A miosina é uma família de proteínas motoras que auxiliam em uma variedade de processos de movimento em eucariotos. Mais importante ainda, a miosina é a principal proteína envolvida na contração muscular. As proteínas da miosina ligam-se à actina nas células eucariotas e formam longas cadeias. Cada molécula de miosina pode ser dividida em uma cabeça que se liga à actina, uma seção intermediária que gera a maior parte da força durante a contração muscular e uma seção da cauda que ancora e regula a contração muscular.

Crédito Boumphreyfr via WikiCommons CC BY-SA 3.0

A energia do ATP é usada para remover um grupo fosfato da miosina. A remoção faz com que a forma da molécula de miosina mude, contraindo e puxando a actina. Ciclos dessas contrações são o que resulta na contração muscular macroscópica. Os ciclos de contração muscular podem ocorrer desde que haja ATP e íons de cálcio suficientes no tecido muscular.

1. Colágeno

O colágeno é a proteína mais abundante no corpo humano, constituindo cerca de 35% do conteúdo de proteína total do corpo. O colágeno forma a estrutura física da maioria dos tecidos conjuntivos do corpo, incluindo tendões, ligamentos, cartilagem e ossos. O colágeno é produzido por células chamadas fibroblastos. As propriedades exatas do colágeno diferem dependendo do tecido, embora a maioria dos tipos de colágeno formem cordões fibrosos resistentes, dando ao tecido conjuntivo resistência mecânica e flexibilidade. A gelatina encontrada em alimentos como gelatina ou lanches de frutas é derivada do colágeno.

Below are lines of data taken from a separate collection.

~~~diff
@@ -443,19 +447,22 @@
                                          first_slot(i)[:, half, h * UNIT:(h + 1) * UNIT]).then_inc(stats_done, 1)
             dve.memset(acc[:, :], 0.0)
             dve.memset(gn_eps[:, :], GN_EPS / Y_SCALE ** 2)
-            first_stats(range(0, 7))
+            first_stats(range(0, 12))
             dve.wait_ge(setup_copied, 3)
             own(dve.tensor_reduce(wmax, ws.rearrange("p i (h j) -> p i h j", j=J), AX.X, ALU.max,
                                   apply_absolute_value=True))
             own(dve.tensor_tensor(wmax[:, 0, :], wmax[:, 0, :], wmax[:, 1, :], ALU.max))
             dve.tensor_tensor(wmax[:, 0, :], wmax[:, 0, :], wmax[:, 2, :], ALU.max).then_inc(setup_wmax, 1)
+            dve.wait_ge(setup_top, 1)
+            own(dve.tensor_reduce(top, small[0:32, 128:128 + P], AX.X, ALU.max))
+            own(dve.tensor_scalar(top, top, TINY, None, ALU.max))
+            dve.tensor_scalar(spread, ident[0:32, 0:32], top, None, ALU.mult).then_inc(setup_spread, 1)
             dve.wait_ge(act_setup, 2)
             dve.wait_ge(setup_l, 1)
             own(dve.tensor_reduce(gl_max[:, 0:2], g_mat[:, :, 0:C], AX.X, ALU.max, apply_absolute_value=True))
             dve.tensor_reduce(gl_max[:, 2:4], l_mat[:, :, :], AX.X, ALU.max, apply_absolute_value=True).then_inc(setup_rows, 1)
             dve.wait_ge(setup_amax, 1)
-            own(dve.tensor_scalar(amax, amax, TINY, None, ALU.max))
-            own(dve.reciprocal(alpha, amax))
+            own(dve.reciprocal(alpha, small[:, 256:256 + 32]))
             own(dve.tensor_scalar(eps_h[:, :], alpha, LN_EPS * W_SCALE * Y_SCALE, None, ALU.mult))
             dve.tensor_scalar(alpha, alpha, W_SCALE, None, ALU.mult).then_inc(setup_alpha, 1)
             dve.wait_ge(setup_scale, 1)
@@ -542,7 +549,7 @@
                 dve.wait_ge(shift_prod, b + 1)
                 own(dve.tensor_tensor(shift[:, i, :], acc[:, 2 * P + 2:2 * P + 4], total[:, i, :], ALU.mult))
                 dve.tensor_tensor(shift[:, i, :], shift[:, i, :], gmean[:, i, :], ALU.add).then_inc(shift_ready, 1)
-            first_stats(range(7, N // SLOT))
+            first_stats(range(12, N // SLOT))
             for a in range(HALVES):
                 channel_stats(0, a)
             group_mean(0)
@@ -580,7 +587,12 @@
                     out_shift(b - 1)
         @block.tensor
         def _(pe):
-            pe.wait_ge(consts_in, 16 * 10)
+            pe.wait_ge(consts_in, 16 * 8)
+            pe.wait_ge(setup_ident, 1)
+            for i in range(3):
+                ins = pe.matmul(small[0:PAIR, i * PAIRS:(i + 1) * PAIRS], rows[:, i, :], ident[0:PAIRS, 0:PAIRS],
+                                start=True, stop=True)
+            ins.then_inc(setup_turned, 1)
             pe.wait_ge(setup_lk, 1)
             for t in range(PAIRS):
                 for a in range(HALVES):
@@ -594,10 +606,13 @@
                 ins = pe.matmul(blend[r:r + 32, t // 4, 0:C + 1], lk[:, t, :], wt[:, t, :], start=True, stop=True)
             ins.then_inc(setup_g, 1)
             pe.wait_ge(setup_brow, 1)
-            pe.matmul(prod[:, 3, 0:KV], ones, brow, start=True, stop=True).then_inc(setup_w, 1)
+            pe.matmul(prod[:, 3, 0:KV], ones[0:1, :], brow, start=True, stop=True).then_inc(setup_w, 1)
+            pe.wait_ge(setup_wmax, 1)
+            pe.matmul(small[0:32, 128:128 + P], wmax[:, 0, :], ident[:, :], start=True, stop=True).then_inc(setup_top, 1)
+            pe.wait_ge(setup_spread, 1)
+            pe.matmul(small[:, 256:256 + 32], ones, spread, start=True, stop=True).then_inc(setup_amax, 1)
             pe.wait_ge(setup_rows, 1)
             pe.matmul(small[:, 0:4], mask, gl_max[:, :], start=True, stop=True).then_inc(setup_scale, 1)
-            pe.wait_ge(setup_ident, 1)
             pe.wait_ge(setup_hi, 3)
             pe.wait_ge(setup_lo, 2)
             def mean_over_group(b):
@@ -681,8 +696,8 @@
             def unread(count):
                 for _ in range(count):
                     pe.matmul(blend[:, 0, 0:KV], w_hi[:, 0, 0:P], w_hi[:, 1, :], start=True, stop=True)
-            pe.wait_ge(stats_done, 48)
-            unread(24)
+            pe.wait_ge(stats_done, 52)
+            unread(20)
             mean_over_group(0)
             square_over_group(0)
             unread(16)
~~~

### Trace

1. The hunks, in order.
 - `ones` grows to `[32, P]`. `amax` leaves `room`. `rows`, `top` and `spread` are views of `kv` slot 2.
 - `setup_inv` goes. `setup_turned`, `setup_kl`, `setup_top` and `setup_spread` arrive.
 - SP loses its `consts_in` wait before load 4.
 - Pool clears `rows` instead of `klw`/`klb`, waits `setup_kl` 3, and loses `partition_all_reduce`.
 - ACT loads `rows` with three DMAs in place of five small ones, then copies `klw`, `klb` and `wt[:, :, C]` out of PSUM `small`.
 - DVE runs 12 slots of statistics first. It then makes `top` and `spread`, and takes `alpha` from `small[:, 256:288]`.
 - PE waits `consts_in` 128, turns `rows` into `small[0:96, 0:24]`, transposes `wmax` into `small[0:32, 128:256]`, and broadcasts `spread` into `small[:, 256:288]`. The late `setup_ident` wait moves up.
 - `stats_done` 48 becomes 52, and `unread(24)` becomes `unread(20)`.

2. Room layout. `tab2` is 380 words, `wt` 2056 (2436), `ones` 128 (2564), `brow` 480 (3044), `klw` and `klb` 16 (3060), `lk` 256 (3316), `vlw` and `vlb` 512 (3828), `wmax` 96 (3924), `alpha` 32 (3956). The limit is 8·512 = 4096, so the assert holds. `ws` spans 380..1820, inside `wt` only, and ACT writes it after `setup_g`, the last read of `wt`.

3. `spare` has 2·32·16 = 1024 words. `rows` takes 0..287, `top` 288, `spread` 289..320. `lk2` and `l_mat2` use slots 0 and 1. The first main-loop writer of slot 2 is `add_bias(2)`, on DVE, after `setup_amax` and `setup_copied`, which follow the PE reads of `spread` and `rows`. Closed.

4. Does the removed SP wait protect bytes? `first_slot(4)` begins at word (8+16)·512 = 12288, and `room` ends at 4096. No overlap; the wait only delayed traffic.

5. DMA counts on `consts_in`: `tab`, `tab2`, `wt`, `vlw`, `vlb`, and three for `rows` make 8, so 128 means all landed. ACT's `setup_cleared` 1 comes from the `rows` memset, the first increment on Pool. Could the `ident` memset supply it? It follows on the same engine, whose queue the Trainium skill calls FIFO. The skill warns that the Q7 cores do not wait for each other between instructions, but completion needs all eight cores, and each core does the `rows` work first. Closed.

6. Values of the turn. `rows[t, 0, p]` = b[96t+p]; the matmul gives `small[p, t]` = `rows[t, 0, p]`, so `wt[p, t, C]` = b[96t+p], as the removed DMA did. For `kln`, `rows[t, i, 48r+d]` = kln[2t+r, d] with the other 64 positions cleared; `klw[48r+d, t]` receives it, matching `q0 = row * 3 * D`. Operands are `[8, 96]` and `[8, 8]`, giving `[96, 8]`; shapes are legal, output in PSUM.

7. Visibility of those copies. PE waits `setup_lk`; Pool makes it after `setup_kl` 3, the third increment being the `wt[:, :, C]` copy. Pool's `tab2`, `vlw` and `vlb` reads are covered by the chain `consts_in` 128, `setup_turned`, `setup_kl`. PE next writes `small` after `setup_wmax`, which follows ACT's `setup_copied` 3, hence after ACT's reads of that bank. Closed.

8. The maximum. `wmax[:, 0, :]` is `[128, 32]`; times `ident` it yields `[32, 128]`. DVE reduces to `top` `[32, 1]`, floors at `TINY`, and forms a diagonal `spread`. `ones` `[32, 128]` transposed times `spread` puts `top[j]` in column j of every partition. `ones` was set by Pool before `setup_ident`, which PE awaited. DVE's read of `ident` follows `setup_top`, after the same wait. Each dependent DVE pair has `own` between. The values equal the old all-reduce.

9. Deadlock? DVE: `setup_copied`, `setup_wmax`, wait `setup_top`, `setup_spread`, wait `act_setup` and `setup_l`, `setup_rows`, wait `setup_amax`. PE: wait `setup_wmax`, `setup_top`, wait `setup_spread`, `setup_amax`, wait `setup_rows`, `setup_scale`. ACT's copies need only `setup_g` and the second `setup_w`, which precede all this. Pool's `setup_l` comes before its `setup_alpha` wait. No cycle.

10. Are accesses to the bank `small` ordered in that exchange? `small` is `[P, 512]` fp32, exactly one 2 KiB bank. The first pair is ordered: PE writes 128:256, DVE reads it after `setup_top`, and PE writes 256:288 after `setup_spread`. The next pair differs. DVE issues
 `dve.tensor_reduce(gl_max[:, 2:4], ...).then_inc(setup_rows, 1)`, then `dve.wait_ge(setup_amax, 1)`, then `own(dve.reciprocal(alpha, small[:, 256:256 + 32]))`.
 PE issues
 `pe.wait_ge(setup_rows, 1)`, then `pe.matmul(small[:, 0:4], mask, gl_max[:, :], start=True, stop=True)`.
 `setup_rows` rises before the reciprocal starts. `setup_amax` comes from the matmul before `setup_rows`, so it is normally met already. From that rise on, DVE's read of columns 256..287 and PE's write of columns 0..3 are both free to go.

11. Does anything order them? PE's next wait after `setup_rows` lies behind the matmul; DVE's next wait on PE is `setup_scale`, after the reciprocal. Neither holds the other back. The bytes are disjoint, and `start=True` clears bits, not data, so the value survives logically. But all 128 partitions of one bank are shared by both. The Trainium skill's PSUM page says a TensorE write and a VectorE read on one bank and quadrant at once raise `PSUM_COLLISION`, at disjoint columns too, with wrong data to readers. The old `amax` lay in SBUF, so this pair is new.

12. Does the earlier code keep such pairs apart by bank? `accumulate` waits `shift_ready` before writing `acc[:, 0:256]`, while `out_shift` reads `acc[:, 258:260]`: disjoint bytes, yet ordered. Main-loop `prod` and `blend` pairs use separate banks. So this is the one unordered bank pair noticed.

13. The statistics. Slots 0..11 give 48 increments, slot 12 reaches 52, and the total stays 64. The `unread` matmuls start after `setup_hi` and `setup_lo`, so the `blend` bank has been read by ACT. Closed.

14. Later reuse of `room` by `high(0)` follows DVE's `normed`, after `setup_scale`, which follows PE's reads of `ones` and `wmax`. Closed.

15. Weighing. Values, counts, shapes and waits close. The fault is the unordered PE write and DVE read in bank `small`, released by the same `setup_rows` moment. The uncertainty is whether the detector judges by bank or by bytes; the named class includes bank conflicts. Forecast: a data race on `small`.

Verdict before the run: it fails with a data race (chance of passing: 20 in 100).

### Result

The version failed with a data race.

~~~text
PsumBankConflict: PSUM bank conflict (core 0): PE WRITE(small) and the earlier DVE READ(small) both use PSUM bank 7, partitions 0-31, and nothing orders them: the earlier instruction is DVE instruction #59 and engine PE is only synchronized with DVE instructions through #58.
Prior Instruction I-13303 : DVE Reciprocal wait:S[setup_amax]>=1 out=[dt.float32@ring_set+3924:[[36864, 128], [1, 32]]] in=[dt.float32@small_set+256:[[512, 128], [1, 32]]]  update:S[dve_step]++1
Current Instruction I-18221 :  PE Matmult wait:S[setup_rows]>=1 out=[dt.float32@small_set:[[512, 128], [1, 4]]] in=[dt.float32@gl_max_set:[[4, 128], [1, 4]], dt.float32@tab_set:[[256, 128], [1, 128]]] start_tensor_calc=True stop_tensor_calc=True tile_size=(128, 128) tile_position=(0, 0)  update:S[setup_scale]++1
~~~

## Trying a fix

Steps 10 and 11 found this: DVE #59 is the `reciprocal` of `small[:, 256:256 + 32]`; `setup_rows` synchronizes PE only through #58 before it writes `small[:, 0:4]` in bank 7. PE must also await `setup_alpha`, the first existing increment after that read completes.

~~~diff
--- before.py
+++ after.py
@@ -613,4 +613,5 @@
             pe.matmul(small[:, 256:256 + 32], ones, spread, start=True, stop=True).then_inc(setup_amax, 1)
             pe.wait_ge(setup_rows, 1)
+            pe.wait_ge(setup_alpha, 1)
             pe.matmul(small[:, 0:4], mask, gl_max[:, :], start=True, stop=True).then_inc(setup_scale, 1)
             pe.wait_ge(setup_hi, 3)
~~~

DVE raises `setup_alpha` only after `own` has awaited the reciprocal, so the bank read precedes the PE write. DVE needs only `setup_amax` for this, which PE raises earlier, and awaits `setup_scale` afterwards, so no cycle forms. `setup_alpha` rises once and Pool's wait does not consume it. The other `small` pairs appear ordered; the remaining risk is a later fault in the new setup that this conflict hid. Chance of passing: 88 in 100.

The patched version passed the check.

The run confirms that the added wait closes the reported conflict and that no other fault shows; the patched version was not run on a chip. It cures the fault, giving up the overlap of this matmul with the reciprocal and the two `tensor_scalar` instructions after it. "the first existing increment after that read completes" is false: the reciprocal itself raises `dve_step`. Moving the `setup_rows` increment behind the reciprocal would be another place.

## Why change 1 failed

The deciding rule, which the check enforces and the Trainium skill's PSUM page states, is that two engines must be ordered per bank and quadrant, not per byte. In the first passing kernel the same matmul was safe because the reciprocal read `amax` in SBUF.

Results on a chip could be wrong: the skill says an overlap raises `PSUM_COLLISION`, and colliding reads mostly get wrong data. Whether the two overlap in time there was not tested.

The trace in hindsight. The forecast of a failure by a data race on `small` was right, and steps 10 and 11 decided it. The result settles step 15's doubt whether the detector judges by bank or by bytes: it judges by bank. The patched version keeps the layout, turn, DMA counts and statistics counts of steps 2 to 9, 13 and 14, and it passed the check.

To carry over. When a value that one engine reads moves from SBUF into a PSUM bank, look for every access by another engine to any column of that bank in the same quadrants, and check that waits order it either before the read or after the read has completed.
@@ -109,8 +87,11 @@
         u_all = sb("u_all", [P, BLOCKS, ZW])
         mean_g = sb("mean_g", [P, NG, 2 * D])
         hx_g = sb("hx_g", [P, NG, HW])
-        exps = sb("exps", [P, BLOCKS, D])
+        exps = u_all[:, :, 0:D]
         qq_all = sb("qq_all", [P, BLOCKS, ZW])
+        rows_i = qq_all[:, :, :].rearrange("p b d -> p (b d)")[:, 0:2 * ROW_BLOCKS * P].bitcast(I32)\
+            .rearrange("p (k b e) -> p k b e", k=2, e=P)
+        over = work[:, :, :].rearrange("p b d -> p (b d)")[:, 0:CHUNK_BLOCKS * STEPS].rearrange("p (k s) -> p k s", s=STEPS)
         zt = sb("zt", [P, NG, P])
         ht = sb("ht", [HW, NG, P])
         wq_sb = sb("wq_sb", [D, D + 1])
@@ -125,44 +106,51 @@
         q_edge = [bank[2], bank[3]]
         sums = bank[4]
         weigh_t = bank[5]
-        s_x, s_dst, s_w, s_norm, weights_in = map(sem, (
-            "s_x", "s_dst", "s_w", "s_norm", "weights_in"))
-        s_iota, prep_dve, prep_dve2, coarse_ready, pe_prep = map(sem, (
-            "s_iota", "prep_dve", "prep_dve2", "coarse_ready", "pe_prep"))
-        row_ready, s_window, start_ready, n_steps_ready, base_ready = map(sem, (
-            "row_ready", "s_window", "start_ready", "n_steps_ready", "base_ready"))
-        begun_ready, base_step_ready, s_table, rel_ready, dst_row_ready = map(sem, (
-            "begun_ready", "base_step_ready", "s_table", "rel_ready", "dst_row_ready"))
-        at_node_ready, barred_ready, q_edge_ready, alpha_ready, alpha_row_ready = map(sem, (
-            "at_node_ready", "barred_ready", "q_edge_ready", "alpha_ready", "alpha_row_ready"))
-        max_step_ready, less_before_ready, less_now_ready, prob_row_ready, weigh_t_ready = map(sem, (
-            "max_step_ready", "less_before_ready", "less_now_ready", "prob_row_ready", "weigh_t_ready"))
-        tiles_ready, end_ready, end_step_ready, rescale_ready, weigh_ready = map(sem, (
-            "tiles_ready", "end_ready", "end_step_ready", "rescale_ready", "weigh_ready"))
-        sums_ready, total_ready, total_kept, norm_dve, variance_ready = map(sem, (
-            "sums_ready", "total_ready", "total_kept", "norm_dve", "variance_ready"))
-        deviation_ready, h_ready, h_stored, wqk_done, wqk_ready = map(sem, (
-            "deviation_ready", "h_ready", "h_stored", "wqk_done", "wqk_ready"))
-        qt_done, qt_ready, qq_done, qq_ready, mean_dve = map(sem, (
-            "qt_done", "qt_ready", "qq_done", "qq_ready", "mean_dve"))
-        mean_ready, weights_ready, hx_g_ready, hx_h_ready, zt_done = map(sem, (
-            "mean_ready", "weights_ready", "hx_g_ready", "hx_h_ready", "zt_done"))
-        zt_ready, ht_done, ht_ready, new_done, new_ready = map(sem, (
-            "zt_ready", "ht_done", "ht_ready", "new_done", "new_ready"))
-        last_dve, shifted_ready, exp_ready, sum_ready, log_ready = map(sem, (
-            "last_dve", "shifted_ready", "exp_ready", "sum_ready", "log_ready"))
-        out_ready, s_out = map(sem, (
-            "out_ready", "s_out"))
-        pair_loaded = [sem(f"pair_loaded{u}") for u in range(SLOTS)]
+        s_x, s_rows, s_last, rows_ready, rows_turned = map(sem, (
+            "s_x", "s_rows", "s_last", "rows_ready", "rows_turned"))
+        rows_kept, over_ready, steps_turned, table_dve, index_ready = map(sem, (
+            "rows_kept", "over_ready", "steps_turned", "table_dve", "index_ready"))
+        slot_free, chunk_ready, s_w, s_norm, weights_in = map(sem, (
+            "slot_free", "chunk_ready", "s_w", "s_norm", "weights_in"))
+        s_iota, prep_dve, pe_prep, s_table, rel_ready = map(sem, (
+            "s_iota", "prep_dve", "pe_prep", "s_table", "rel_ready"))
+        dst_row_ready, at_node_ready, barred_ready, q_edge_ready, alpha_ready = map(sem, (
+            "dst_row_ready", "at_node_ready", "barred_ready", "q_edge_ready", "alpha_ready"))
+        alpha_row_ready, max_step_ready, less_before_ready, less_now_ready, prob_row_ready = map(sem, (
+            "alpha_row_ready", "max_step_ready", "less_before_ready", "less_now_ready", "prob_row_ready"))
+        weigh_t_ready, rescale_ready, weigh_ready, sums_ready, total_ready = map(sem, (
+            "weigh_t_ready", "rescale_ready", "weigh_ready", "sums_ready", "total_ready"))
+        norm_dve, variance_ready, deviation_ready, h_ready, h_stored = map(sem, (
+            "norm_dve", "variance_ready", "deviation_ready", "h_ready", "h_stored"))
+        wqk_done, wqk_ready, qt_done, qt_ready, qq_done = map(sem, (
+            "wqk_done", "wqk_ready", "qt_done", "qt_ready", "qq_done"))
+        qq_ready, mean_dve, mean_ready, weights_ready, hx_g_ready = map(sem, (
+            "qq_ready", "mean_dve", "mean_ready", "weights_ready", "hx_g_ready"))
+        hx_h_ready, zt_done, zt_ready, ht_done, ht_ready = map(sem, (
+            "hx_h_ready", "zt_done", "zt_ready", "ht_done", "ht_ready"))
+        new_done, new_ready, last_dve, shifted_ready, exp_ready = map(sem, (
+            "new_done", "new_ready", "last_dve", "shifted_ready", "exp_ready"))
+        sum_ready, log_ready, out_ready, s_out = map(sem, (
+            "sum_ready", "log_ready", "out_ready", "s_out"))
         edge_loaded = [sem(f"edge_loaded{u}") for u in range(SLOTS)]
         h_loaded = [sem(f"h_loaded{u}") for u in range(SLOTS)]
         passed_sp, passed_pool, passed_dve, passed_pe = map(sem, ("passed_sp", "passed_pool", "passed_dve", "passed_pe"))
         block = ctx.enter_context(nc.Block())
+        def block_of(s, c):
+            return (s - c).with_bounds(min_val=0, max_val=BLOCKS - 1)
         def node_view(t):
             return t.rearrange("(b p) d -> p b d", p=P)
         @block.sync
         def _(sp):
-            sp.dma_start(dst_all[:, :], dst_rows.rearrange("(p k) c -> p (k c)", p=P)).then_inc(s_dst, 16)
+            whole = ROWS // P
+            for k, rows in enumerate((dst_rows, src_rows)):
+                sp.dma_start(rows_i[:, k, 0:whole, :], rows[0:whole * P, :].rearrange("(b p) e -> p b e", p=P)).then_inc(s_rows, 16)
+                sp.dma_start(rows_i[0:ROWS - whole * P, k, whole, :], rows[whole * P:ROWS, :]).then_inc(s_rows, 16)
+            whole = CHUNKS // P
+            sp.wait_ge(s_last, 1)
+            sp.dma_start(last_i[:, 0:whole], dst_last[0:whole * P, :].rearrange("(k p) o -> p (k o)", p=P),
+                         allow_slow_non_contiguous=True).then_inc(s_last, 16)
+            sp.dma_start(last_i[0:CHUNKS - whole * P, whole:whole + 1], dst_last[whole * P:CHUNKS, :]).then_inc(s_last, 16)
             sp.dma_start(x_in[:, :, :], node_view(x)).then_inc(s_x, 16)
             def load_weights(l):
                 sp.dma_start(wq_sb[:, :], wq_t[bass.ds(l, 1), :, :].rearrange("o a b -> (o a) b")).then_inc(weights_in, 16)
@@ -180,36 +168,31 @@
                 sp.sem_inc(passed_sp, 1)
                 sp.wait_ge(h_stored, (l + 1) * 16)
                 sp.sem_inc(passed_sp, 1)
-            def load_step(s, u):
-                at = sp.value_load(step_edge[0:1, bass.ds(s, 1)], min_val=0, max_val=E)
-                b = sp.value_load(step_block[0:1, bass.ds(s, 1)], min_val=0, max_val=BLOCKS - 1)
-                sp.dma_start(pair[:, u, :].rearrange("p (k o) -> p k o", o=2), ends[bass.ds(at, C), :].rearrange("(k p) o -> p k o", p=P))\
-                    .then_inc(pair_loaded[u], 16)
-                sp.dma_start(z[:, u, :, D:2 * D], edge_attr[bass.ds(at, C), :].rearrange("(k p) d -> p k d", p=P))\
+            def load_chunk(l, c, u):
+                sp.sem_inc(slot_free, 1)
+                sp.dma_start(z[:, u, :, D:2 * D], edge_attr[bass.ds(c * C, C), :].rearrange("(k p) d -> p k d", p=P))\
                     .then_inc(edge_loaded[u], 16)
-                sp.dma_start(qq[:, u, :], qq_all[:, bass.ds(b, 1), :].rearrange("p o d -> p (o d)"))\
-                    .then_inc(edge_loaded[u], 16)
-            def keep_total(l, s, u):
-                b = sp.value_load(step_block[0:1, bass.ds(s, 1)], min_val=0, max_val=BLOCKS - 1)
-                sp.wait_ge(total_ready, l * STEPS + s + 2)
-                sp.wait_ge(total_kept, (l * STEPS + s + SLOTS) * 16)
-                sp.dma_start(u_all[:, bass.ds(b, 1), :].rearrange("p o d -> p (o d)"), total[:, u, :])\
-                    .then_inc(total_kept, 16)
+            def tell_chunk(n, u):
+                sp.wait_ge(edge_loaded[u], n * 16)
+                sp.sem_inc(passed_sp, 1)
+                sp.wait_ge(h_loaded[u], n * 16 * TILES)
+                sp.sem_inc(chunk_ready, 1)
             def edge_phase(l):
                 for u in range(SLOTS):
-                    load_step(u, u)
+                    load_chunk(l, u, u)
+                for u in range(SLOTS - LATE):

O colágeno tem várias aplicações médicas. Por ser um dos principais componentes do tecido conjuntivo, o colágeno pode ser usado para estimular o crescimento da pele para tratamento de feridas e cirurgia estética. O colágeno também é frequentemente usado em enxertos ósseos para ajudar os ossos quebrados a se firmarem e se recuperarem.


Assista o vídeo: Białka i aminokwasy - wiązania peptydowe, struktura białek, denaturacja, podziały, funkcje białek (Agosto 2022).